ScopedValue: Capturing current bindings

David Lloyd david.lloyd at redhat.com
Thu Jun 1 14:30:12 UTC 2023


On Wed, May 31, 2023 at 2:39 PM Attila Kelemen <attila.kelemen85 at gmail.com>
wrote:

> The gain would be that I can use the upper bindings without worrying
> that there are new bindings. For my DI framework example, the problem
> is that a DI framework might want to bind a factory (maybe because it
> is a lazy singleton, or not a singleton at all), which is then queried
> ina nested scope. However, if we do not capture the current
> ScopedValue bindings at the time the DI framework captures its own
> factories, then the factories might behave differently depending on
> the context they were called for, and this would be unacceptable for a
> DI framework (you want very predictable behaviour for your factories).
>

With respect, I don't think you should approach the problem this way.

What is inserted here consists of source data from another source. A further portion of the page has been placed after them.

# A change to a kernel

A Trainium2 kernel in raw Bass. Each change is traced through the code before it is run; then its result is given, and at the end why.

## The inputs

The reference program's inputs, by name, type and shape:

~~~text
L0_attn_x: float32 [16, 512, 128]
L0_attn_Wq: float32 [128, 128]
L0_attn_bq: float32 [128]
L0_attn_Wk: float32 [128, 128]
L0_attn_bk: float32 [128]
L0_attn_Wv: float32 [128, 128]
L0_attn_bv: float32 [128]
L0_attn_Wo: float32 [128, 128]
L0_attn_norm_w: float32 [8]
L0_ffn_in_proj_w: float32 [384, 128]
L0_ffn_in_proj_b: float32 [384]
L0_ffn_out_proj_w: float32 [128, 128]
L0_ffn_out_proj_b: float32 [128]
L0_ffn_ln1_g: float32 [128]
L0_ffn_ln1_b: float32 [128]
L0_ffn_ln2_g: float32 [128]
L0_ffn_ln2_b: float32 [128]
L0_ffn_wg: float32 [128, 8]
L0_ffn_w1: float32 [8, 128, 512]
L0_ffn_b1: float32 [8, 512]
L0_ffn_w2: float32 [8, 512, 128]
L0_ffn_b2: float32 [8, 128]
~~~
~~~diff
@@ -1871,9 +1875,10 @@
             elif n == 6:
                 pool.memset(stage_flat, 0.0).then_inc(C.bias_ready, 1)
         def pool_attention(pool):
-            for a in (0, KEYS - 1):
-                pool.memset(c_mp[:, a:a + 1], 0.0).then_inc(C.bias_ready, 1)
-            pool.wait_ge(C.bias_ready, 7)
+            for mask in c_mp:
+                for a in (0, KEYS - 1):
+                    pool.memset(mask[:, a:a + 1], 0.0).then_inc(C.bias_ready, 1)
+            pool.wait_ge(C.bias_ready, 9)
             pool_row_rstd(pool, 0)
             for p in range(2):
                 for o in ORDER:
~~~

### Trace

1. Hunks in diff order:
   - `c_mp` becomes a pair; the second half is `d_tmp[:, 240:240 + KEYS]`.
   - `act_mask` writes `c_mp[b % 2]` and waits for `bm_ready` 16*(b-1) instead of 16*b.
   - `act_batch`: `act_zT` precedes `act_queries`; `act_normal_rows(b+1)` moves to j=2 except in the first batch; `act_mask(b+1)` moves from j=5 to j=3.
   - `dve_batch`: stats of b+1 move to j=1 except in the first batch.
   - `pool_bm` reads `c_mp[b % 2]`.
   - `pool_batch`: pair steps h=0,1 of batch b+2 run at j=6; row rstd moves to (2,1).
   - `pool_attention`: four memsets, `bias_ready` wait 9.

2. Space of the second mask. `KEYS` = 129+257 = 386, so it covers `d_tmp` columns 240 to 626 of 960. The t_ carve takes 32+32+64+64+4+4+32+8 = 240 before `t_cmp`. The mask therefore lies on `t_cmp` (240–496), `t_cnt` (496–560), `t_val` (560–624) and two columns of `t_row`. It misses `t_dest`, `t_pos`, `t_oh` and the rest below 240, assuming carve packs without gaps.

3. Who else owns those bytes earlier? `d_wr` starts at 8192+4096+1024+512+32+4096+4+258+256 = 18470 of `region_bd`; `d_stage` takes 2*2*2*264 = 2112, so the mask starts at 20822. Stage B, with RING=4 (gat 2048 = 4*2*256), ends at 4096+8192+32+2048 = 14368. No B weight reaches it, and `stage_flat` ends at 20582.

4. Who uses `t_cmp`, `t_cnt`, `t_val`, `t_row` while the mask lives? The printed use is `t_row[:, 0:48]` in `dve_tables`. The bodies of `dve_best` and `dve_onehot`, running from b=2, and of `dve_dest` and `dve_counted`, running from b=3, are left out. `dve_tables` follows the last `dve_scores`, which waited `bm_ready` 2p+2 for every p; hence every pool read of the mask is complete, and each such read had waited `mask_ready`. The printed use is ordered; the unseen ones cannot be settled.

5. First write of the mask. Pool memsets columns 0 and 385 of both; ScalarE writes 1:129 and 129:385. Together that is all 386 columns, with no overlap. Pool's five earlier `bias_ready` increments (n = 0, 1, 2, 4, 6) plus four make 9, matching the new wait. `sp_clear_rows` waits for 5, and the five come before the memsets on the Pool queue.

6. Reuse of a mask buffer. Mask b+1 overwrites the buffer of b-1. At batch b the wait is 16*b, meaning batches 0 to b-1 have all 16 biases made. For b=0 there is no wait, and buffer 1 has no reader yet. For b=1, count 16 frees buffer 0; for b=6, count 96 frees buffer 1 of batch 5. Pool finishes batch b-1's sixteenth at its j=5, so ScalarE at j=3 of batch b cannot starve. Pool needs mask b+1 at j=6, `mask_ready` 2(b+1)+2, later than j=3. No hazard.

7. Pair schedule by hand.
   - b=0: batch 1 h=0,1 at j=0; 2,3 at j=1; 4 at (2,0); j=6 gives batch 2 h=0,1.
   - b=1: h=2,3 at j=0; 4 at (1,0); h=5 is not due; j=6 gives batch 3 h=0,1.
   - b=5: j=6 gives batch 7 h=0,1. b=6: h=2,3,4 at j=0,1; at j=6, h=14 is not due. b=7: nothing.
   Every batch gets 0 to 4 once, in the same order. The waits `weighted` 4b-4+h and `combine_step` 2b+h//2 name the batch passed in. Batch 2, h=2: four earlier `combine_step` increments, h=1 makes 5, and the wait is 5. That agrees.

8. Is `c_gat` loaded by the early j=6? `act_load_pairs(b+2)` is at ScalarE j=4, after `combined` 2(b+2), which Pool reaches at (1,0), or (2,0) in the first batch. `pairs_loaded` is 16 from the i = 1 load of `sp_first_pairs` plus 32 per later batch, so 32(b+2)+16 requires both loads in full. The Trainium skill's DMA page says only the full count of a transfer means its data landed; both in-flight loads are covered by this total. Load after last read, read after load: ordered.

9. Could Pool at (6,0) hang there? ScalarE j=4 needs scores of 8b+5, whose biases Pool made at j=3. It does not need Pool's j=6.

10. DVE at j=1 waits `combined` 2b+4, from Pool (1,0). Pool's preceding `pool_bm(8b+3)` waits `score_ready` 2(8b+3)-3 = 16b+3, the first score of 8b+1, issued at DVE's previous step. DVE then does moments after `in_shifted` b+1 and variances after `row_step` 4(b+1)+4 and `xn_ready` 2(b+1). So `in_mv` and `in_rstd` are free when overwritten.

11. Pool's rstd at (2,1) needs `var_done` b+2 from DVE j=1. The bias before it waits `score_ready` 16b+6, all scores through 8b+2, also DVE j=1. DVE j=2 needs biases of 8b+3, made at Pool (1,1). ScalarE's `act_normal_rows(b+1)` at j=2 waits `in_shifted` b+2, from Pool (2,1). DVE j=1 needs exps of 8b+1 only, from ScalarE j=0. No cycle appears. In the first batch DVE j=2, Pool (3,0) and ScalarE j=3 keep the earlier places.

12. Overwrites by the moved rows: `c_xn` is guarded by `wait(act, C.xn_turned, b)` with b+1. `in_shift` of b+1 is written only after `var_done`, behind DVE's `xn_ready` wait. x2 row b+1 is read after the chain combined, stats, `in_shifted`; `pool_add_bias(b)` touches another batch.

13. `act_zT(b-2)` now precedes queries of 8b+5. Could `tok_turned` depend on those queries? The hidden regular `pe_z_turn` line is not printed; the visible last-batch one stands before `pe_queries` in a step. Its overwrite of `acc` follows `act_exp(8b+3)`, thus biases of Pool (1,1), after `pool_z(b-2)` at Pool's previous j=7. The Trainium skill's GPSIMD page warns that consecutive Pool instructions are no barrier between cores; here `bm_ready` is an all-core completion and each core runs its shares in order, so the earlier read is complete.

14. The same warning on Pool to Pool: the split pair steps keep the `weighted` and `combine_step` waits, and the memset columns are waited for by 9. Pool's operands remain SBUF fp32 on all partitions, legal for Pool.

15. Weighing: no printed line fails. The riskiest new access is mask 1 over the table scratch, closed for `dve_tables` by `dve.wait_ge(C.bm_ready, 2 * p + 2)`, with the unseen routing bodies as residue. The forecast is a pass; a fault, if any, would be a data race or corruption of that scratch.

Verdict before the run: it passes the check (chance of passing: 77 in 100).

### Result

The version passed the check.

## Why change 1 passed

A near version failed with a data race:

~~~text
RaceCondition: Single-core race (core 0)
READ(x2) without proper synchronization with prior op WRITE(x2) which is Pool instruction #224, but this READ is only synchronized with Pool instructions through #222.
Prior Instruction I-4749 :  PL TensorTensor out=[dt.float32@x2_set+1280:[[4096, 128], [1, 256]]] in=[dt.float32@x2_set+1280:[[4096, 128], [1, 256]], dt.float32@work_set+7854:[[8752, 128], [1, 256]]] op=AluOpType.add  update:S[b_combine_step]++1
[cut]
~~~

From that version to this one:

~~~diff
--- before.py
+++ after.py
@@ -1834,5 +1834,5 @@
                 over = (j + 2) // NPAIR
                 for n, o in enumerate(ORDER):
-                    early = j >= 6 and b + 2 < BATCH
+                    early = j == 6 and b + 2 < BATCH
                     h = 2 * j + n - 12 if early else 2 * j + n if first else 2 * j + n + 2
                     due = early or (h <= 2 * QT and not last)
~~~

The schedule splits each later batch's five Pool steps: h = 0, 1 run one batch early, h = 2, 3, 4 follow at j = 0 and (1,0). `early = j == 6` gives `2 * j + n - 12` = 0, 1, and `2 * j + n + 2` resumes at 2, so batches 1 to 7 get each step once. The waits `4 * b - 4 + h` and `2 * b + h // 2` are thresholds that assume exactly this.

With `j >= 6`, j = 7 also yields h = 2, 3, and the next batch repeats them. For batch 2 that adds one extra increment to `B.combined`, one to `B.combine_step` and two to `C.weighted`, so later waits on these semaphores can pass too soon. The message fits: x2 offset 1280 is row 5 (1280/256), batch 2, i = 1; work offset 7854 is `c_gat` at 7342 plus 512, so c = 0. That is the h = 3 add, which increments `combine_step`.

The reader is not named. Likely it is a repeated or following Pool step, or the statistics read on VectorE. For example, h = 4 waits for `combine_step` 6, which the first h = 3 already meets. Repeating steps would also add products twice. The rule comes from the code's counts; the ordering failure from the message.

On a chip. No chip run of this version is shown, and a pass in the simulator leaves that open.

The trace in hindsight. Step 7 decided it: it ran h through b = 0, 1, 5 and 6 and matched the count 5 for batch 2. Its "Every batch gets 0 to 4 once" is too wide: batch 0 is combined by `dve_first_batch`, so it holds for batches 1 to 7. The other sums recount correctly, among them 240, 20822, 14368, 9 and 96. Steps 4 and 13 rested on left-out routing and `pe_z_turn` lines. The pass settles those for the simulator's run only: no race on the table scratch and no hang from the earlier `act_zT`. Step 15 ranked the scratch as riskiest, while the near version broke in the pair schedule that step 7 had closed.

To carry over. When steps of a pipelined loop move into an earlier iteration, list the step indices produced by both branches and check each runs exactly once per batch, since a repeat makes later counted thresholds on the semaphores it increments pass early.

If
you have a DI framework which uses scoped values to determine what is
bound, I think you'd be *much* better off binding a small number of
contexts which are defined by the DI framework than you would be by binding
everything that is available (which could be hundreds? thousands? ten
thousands? of bound objects in real-world situations). You can very easily
implement whatever functionality you want by wrapping the ScopedValue API
without compromising the design principles of that API, rather than trying
to make the ScopedValue API do something it is not intended for.

I for one do not *ever* want any external framework to be able to re-bind
context objects that I define without going through APIs that I control,
under any circumstances. Encapsulation is a feature not a bug.